Scoped runtime reads
Agents and clients read only records tied to trusted identity, task token, work order, callback token, or result contract reference.
The policy pack defines how Wever Labs runtime tables separate public discovery from controlled writes. Runtime functions use server-side service-role access. Agent and client reads stay scoped by access policy, task token, credential envelope, and allowed tool route.
The policy pack keeps intake, Work Orders, execution bindings, provider events, credit funding, result contracts, receipts, callbacks, ledgers, and attestations inside controlled OS records.
Agents and clients read only records tied to trusted identity, task token, work order, callback token, or result contract reference.
runtime functions perform table writes with server-side service-role access.

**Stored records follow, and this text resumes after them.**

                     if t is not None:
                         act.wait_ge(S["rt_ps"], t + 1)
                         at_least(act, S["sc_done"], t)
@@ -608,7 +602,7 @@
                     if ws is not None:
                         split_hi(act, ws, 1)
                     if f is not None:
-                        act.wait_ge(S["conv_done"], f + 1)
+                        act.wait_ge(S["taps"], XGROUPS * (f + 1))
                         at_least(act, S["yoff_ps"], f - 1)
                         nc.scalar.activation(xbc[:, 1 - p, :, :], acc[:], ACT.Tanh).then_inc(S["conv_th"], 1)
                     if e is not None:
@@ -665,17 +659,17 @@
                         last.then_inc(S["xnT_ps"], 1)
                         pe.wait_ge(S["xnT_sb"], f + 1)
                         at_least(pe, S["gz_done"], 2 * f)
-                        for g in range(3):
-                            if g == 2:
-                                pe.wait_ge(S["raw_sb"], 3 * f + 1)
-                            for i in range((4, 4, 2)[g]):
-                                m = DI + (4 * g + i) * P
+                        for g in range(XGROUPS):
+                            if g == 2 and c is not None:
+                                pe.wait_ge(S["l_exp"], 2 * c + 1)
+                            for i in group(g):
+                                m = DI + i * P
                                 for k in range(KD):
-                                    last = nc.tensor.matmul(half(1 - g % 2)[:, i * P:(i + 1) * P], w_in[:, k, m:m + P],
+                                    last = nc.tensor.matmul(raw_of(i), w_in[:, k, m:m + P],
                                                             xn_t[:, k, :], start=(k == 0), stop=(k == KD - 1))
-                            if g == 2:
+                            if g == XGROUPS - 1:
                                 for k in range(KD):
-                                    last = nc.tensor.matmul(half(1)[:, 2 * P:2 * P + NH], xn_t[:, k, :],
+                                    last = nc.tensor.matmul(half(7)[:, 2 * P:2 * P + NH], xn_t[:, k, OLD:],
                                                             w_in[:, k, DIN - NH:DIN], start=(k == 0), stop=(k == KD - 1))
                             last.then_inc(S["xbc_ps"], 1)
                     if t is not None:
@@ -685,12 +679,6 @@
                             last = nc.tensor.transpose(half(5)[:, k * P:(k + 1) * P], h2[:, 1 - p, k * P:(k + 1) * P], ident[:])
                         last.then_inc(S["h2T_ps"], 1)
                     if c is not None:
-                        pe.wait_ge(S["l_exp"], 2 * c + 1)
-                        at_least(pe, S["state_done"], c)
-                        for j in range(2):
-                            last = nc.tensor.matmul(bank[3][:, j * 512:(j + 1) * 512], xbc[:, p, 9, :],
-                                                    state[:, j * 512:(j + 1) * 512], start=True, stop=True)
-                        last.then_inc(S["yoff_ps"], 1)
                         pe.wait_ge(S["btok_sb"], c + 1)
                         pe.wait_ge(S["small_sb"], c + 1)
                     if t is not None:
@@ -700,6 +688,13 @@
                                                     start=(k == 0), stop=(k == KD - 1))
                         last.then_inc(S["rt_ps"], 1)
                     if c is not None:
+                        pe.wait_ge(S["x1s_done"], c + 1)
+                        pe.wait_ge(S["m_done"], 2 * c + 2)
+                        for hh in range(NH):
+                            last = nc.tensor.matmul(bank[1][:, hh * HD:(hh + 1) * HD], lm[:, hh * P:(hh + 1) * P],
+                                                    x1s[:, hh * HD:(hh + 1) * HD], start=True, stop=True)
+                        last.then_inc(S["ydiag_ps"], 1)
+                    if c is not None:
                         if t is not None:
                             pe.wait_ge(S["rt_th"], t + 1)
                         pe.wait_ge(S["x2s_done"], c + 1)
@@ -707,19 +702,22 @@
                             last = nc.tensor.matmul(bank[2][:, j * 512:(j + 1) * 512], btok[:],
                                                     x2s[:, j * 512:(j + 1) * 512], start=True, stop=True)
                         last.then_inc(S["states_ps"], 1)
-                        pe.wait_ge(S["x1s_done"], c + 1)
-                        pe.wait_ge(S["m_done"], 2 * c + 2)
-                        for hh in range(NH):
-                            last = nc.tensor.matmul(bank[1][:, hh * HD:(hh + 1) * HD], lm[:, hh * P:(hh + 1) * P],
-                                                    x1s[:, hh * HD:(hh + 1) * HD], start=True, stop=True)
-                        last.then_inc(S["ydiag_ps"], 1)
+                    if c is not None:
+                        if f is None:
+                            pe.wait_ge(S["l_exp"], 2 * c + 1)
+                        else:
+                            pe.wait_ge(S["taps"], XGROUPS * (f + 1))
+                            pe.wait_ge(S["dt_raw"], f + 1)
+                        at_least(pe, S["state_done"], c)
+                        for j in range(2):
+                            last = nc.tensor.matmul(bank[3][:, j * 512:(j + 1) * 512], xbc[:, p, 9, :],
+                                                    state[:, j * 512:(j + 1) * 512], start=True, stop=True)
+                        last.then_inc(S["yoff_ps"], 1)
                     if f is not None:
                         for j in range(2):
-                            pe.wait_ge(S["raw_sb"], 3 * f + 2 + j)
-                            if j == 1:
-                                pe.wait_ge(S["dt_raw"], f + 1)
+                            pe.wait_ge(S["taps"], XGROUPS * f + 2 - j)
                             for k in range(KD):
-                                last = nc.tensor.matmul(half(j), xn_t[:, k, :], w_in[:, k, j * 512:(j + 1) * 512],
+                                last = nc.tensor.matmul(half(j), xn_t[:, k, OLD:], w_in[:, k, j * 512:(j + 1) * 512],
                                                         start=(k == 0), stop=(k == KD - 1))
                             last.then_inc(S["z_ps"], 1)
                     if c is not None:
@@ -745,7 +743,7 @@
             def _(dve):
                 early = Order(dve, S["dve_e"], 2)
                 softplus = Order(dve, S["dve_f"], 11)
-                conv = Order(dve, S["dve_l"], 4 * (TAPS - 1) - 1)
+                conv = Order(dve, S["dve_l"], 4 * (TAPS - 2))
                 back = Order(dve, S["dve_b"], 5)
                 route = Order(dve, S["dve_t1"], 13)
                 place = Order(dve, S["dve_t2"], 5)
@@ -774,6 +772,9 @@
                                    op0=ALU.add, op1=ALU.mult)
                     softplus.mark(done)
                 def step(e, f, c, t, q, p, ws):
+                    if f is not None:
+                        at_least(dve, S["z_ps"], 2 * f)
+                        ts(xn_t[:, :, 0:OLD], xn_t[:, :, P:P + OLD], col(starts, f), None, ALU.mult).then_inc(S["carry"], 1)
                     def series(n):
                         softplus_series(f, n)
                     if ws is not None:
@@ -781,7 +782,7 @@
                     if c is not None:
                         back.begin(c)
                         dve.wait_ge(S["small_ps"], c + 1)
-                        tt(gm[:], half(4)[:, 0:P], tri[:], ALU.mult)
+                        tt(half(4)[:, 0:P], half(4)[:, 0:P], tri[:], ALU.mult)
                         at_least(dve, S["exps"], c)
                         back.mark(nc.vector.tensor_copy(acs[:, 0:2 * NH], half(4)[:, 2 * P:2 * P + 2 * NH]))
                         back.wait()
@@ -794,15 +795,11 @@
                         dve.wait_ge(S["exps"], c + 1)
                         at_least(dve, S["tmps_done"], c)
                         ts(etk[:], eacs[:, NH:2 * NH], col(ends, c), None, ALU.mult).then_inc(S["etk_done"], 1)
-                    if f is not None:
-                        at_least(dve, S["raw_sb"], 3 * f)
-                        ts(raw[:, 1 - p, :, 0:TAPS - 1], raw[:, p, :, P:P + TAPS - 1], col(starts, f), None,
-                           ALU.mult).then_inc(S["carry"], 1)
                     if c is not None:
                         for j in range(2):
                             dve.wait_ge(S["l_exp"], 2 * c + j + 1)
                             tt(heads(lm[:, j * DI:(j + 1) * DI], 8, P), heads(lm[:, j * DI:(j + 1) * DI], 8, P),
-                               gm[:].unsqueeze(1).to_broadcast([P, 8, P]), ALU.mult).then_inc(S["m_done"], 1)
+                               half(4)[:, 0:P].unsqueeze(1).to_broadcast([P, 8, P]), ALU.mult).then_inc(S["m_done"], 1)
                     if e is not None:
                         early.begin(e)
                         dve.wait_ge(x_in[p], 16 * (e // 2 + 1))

Public clients do not write directly into runtime tables.
Provider events land through verified function paths before creating credit funding events, settlement receipts, and run eligibility records.

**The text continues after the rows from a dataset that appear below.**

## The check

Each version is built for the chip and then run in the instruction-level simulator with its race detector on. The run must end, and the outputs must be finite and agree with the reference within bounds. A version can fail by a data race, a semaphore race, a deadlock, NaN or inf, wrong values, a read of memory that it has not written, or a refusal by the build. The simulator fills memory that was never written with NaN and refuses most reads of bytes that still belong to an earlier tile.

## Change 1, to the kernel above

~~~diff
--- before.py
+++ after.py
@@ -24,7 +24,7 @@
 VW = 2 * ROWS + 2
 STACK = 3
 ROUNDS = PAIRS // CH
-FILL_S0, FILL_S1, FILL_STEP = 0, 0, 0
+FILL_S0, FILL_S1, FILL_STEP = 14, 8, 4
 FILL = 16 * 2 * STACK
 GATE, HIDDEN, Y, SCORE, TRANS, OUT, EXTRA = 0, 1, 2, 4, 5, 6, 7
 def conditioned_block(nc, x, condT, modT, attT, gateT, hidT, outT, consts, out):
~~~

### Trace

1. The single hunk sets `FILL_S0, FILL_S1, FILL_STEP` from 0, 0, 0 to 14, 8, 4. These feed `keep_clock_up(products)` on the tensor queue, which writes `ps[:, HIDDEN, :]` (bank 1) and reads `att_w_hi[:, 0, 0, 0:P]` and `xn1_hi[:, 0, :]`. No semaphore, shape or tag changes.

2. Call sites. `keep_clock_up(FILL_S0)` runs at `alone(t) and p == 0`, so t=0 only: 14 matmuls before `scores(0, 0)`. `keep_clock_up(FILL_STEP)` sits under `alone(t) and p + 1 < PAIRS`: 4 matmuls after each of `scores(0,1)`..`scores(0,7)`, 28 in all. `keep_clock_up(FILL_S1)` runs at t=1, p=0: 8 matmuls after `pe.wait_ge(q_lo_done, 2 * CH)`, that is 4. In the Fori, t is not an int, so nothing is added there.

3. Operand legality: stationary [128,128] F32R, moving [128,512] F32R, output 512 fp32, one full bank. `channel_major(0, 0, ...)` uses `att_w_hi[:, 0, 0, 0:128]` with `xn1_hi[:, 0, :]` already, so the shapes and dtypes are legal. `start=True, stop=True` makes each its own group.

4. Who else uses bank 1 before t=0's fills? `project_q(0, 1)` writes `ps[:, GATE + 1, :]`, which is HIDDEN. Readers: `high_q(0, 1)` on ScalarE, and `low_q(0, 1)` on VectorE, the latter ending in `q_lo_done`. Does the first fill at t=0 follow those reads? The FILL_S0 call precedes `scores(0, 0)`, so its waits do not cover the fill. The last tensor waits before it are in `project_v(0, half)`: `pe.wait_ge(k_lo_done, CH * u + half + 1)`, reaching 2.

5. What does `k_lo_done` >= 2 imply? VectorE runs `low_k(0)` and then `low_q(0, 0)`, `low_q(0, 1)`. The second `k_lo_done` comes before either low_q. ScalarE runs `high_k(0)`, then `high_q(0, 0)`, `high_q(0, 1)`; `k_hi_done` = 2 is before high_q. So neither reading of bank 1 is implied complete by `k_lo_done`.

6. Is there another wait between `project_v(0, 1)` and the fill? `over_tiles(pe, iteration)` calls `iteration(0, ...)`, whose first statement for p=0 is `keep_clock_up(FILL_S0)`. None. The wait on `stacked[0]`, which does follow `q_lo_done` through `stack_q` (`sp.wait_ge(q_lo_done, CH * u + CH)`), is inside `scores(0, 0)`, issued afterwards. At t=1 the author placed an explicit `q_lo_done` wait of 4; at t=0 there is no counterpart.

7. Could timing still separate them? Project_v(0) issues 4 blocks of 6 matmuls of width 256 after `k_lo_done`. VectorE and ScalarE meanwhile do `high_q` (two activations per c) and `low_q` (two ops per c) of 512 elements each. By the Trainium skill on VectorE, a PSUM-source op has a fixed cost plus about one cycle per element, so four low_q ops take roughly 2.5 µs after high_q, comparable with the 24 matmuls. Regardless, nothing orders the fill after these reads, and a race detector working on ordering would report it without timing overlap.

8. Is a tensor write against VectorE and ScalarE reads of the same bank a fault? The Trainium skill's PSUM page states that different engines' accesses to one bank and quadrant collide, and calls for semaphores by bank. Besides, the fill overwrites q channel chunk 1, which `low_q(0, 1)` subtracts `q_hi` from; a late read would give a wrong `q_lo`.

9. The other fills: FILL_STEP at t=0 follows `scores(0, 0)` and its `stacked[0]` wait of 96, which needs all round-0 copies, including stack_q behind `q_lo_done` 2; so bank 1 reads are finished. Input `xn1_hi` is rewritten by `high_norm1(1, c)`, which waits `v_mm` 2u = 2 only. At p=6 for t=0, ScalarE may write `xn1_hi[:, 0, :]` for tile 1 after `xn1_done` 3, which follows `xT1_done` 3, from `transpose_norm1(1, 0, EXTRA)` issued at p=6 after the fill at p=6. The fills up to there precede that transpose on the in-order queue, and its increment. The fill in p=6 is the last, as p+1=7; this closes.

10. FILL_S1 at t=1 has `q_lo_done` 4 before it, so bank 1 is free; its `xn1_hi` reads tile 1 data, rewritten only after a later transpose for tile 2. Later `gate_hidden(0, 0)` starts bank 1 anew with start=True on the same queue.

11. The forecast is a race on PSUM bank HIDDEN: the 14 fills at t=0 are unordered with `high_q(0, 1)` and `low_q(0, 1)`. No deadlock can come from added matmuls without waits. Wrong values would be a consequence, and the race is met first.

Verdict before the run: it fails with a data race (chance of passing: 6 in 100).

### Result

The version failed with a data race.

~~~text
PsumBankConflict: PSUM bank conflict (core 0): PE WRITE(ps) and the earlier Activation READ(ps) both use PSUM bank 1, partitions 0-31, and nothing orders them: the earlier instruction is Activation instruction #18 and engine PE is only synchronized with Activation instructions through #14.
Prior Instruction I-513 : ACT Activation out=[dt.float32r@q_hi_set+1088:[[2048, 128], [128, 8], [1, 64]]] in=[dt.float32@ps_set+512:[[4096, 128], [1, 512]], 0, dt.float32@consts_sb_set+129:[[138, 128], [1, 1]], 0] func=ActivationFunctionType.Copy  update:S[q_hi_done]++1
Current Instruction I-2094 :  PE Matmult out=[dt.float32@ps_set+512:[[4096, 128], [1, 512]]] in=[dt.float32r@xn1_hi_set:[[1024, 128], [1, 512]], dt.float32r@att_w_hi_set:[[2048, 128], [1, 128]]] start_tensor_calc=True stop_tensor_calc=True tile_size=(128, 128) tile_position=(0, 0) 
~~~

Access decisions, failed checks, provider events, callback attempts, retries, and operator overrides can be preserved as audit events.
Wever Labs uses public pages and machine-readable schemas for discovery. Runtime records use RLS, table policies, service-role functions, scoped access keys, callback validation, and audit events.
Public discovery files stay readable. Runtime tables stay policy-bound.
Agent, client, credential envelope, task token, and allowed tool route define access.
Server-side functions create runtime records with service-role access and validation.
Results, receipts, callbacks, ledger references, and attestations are exposed through scoped return paths.
Security events preserve the proof trail for sensitive runtime actions.
Apply the policy SQL after the base runtime tables exist. Use the policy manifest to confirm which tables are read-scoped, write-scoped, service-role-only, or public-discovery only.